It's the little things...

Cookeh

Recovering Cookie Addict
Hi Everyone

I just thought I'd share this you all, it's an interesting development for me.

You know how we've had the discussions about how losing weight isn't the answer to all your problems etc but how it can greatly affect your self confidence and THAT can have a huge impact on whatever it is that's holding you back? Well, over the last week or so I find myself gravitating to the shops to buy pampering things for myself - things I never used to bother with. Oh, it's nothing big, I can't afford a new wardrobe yet but have been buying new makeup, nail polish, and last week I had my hair dyed a bit funky. I take the time to put makeup on and straighten my hair before I go out (whereas before I never would have been that bothered and I only ever wore makeup to parties). The thing that makes this interesting, at least for me anyway, is that although I'm still very overweight and have a long way to go, the weight I have lost so far is the difference between me accepting the person I now see in the mirror and the denial I had before (when I refused to even own a mirror only a couple of months ago), I never could relate to the person staring back at me when I was at my heaviest, that wasn't *me*. I feel more confident and I feel more and more like my old self (or should I say my *young* self lol) every day and finally I have the confidence to show it.

Sure, I'm a long way off yet, I still have *issues* but I can honestly say for the first time in a very long time I can see light at the end of the tunnel. Losing this weight is definitely the right thing for me and am so glad I was able to get back on track after the few days I slipped off track last week with my dad's funeral and such. It has renewed my focus and determination.

Sorry for the blethering post but I just wanted to share that, it's a huge thing for me and it makes me soooo happy :) Absolutely cannot wait for weigh in tomorrow :D
 
What a fantastic post Cookeh.
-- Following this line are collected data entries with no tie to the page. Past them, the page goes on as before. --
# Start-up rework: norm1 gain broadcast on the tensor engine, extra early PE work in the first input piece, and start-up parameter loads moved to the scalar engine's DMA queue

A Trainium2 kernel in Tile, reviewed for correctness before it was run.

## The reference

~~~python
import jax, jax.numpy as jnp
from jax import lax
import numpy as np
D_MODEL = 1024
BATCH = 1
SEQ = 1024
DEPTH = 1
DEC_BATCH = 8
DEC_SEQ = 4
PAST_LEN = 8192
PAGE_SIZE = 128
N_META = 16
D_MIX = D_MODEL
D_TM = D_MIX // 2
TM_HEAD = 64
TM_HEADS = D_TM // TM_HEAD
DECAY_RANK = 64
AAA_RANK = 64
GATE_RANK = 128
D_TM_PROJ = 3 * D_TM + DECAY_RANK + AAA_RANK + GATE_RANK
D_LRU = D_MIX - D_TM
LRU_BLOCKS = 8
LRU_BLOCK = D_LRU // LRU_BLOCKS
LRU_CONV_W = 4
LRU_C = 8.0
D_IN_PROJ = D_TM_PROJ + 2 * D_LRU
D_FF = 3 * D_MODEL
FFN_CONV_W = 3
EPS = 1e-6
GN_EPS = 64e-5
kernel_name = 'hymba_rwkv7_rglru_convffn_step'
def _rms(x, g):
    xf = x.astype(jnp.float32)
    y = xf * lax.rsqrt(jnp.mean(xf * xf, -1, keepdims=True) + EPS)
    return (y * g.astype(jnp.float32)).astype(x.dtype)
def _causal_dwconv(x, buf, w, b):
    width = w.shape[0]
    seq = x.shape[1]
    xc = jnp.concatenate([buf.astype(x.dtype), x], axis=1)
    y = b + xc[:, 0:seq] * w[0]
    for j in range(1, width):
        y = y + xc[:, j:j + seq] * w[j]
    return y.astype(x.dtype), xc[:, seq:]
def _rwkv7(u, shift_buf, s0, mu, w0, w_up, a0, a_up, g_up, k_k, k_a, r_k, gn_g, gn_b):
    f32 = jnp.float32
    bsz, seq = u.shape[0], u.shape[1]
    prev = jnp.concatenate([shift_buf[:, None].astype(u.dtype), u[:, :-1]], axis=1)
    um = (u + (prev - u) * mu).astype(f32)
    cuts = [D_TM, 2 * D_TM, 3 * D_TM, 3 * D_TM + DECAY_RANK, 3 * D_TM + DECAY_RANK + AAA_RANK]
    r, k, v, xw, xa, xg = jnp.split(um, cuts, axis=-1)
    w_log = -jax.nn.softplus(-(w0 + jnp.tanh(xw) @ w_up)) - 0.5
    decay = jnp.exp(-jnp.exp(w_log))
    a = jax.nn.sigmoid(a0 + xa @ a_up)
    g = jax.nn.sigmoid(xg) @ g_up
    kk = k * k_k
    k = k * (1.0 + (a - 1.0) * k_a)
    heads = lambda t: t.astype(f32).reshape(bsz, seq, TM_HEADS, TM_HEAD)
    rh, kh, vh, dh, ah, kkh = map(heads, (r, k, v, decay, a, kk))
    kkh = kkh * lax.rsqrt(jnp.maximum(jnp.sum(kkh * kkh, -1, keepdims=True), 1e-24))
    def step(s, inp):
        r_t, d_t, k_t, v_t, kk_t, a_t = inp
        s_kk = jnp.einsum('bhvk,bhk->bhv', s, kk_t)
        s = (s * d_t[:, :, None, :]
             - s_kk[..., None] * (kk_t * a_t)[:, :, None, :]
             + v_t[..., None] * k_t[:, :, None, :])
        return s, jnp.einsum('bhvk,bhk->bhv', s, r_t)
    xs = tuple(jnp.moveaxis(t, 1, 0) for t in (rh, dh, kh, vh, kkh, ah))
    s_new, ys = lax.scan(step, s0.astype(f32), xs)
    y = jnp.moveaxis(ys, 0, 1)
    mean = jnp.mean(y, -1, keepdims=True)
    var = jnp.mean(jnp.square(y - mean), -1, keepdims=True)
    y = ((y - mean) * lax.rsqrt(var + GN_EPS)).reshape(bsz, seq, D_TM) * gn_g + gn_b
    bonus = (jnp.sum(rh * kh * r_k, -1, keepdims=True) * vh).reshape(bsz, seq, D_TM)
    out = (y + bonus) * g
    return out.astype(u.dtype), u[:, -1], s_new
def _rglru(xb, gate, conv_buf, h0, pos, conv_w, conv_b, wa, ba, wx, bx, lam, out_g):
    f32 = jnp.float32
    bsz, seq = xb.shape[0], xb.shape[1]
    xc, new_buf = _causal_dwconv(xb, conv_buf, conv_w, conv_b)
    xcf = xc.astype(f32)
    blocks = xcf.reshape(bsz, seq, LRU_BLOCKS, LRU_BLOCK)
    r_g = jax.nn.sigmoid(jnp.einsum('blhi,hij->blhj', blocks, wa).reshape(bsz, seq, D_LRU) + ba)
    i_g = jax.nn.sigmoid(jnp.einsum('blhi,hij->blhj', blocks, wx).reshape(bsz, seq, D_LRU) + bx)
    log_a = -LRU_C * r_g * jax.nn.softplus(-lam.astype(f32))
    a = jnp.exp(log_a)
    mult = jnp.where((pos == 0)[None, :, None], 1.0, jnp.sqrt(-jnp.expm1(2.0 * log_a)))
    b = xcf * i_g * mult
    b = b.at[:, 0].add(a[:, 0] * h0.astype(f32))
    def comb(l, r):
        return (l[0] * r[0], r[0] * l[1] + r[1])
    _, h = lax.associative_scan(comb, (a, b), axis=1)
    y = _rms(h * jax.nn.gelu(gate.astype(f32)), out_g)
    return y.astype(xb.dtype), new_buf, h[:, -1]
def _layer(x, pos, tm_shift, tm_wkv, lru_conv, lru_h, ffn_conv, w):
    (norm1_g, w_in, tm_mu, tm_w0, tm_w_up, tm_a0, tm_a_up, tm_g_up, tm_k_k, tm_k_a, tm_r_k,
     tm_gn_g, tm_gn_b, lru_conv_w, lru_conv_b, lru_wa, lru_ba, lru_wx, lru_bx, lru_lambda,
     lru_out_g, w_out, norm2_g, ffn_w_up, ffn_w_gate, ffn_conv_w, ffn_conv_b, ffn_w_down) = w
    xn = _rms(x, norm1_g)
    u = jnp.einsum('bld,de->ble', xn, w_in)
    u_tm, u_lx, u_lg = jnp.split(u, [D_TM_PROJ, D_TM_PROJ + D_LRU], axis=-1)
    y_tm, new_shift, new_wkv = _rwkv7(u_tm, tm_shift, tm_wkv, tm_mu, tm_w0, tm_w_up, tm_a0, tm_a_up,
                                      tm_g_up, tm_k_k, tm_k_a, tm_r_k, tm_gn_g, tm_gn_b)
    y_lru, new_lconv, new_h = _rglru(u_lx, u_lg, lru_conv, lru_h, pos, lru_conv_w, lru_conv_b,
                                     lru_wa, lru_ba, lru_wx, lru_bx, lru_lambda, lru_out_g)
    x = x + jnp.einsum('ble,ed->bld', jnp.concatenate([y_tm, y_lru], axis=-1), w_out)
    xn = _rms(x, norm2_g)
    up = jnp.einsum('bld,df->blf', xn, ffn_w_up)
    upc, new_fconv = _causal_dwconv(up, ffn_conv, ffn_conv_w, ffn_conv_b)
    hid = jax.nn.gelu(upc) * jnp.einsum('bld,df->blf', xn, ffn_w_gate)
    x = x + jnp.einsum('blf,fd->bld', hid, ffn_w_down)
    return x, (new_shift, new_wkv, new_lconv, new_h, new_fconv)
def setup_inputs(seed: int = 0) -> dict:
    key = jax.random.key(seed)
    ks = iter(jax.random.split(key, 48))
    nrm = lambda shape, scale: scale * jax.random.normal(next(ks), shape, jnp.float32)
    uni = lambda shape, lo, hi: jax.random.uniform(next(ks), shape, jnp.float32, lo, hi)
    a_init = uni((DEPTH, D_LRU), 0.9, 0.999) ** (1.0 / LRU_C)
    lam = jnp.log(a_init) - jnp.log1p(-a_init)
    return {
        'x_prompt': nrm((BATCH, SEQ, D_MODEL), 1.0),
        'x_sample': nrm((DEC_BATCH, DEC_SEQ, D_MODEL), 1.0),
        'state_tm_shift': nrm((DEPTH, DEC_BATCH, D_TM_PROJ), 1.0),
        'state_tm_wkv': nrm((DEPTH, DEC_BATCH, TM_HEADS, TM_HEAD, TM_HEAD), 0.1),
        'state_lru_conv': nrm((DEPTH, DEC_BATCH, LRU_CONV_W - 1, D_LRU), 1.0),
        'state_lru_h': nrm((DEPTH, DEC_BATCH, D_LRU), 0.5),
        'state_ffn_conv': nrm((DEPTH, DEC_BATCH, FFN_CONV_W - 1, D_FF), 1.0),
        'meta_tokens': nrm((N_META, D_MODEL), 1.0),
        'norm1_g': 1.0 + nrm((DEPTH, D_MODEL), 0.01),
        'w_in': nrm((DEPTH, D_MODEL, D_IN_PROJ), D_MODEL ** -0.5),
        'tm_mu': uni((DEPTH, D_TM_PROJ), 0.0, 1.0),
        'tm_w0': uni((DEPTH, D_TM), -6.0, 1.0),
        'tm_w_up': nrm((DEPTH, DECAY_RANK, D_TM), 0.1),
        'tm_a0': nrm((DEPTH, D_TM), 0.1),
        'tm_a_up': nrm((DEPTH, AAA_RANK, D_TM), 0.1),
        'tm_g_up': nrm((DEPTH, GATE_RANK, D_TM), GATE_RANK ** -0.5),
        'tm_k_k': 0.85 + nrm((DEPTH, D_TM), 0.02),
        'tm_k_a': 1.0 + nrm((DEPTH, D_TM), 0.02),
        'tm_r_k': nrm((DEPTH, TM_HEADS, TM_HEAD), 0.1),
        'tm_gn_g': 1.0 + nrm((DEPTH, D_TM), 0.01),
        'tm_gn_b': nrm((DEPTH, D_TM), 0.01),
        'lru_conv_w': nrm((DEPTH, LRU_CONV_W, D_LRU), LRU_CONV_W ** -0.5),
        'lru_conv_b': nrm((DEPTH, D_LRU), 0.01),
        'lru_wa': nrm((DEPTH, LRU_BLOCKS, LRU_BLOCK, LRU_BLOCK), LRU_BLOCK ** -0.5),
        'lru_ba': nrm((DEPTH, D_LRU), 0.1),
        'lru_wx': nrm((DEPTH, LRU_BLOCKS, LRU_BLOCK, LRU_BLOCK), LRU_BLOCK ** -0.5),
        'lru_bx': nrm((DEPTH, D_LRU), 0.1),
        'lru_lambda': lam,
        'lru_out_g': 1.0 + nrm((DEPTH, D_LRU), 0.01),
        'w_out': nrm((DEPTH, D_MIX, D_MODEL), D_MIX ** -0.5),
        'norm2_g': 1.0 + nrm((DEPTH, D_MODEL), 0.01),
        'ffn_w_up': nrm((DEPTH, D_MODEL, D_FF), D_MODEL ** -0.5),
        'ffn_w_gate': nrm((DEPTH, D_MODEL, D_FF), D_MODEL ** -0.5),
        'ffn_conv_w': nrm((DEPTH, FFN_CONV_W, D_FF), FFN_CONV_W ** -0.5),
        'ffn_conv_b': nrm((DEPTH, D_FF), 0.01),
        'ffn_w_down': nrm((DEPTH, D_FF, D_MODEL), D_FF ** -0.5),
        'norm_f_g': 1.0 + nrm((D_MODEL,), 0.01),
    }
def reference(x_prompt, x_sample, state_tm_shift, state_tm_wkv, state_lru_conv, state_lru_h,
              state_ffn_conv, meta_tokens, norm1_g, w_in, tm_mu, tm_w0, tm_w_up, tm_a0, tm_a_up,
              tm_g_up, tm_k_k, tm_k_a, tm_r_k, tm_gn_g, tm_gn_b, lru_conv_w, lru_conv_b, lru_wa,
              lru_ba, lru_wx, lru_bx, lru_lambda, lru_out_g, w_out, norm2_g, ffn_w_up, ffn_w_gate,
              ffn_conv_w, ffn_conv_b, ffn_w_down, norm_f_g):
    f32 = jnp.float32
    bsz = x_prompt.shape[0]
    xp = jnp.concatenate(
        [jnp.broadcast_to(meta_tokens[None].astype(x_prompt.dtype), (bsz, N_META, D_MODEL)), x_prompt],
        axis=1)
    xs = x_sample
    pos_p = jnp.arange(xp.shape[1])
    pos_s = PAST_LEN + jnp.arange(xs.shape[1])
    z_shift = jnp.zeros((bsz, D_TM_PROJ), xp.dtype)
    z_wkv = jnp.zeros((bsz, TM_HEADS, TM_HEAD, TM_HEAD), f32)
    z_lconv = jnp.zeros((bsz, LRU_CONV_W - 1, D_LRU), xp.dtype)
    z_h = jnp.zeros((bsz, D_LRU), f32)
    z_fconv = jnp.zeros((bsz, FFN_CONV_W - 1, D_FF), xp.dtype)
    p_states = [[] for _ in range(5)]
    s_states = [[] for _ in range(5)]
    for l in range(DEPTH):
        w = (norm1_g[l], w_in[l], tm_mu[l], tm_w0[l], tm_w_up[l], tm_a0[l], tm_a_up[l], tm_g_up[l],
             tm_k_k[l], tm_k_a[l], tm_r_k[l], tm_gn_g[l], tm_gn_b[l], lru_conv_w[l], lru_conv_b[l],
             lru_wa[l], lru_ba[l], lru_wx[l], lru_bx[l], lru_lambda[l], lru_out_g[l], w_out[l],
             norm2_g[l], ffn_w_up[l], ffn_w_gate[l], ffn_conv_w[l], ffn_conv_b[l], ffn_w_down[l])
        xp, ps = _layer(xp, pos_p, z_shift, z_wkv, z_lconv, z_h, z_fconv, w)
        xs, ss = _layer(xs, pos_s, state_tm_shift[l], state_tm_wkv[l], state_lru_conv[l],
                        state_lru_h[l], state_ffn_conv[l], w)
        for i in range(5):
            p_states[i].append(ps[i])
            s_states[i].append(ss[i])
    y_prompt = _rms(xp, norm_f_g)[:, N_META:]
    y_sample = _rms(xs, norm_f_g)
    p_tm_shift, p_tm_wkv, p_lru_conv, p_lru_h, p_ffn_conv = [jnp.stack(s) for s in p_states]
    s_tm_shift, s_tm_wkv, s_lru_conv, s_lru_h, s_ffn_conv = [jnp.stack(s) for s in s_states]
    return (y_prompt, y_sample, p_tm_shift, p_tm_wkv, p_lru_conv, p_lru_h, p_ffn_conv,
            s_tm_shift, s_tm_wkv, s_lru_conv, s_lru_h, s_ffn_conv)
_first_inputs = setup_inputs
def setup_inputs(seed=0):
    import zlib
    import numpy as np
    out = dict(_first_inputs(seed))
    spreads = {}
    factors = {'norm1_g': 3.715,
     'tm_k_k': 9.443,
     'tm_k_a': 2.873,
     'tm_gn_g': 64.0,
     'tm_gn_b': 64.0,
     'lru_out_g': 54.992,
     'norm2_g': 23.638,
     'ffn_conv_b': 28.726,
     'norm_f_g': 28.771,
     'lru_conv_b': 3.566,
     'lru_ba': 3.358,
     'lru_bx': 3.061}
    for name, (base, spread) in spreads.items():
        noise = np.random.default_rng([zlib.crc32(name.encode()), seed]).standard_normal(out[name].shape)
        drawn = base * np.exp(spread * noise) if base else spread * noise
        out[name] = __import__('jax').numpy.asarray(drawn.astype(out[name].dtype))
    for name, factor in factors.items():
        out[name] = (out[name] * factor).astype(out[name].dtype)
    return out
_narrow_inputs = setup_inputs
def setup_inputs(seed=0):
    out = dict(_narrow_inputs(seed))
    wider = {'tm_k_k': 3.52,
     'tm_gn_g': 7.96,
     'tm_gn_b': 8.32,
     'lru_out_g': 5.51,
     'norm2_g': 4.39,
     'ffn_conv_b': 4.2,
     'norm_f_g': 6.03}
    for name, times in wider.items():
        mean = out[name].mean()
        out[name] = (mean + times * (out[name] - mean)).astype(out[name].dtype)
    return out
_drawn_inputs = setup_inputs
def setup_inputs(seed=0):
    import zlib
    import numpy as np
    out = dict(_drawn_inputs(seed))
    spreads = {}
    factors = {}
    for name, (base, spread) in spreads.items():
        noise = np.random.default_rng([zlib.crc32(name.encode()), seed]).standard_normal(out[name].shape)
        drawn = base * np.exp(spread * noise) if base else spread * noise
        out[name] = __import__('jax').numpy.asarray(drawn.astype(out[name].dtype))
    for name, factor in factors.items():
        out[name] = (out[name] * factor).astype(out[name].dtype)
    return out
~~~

Learning to accept and like yourself is a massive step and it is great that you are reaching that point. All the best for tomorrow love.

Jon
xx
 
Its amazing how much the weight we lose changes us. I feel so much more confident and like you am gravitating to wearing more make up, nail polish etc. Like you say Cookeh its the little things and its the things that "normal" sized people seem to take for granted. Although I still have a long way to go too I feel so much more normal sized and I love looking at my body (not the head/hair so much lol ) in the mirror or even in the glass in the corridor outside my office at work - especially when its dark - I just love seeing the change in my body in my reflection lol.

I think its brilliant :D :D
 
Cookeh, as ever, you observe things very well. You are soooo right on the nail. It is all about being able to hold ourselves in regard. No matter what size we are, we all have a tipping point at which we no longer like/love what we see in the mirror.
It is so great to care about ourselves that way again. Long may it continue.
 
Thank you so much for your encouragement and support. I'm feeling ever more positive today now that I broke a few minigoals this weigh in and am back in the 14s again \o/ Wewt!! Can't believe it!!
 
Fantastic loss this week Cookeh - well done lovie!!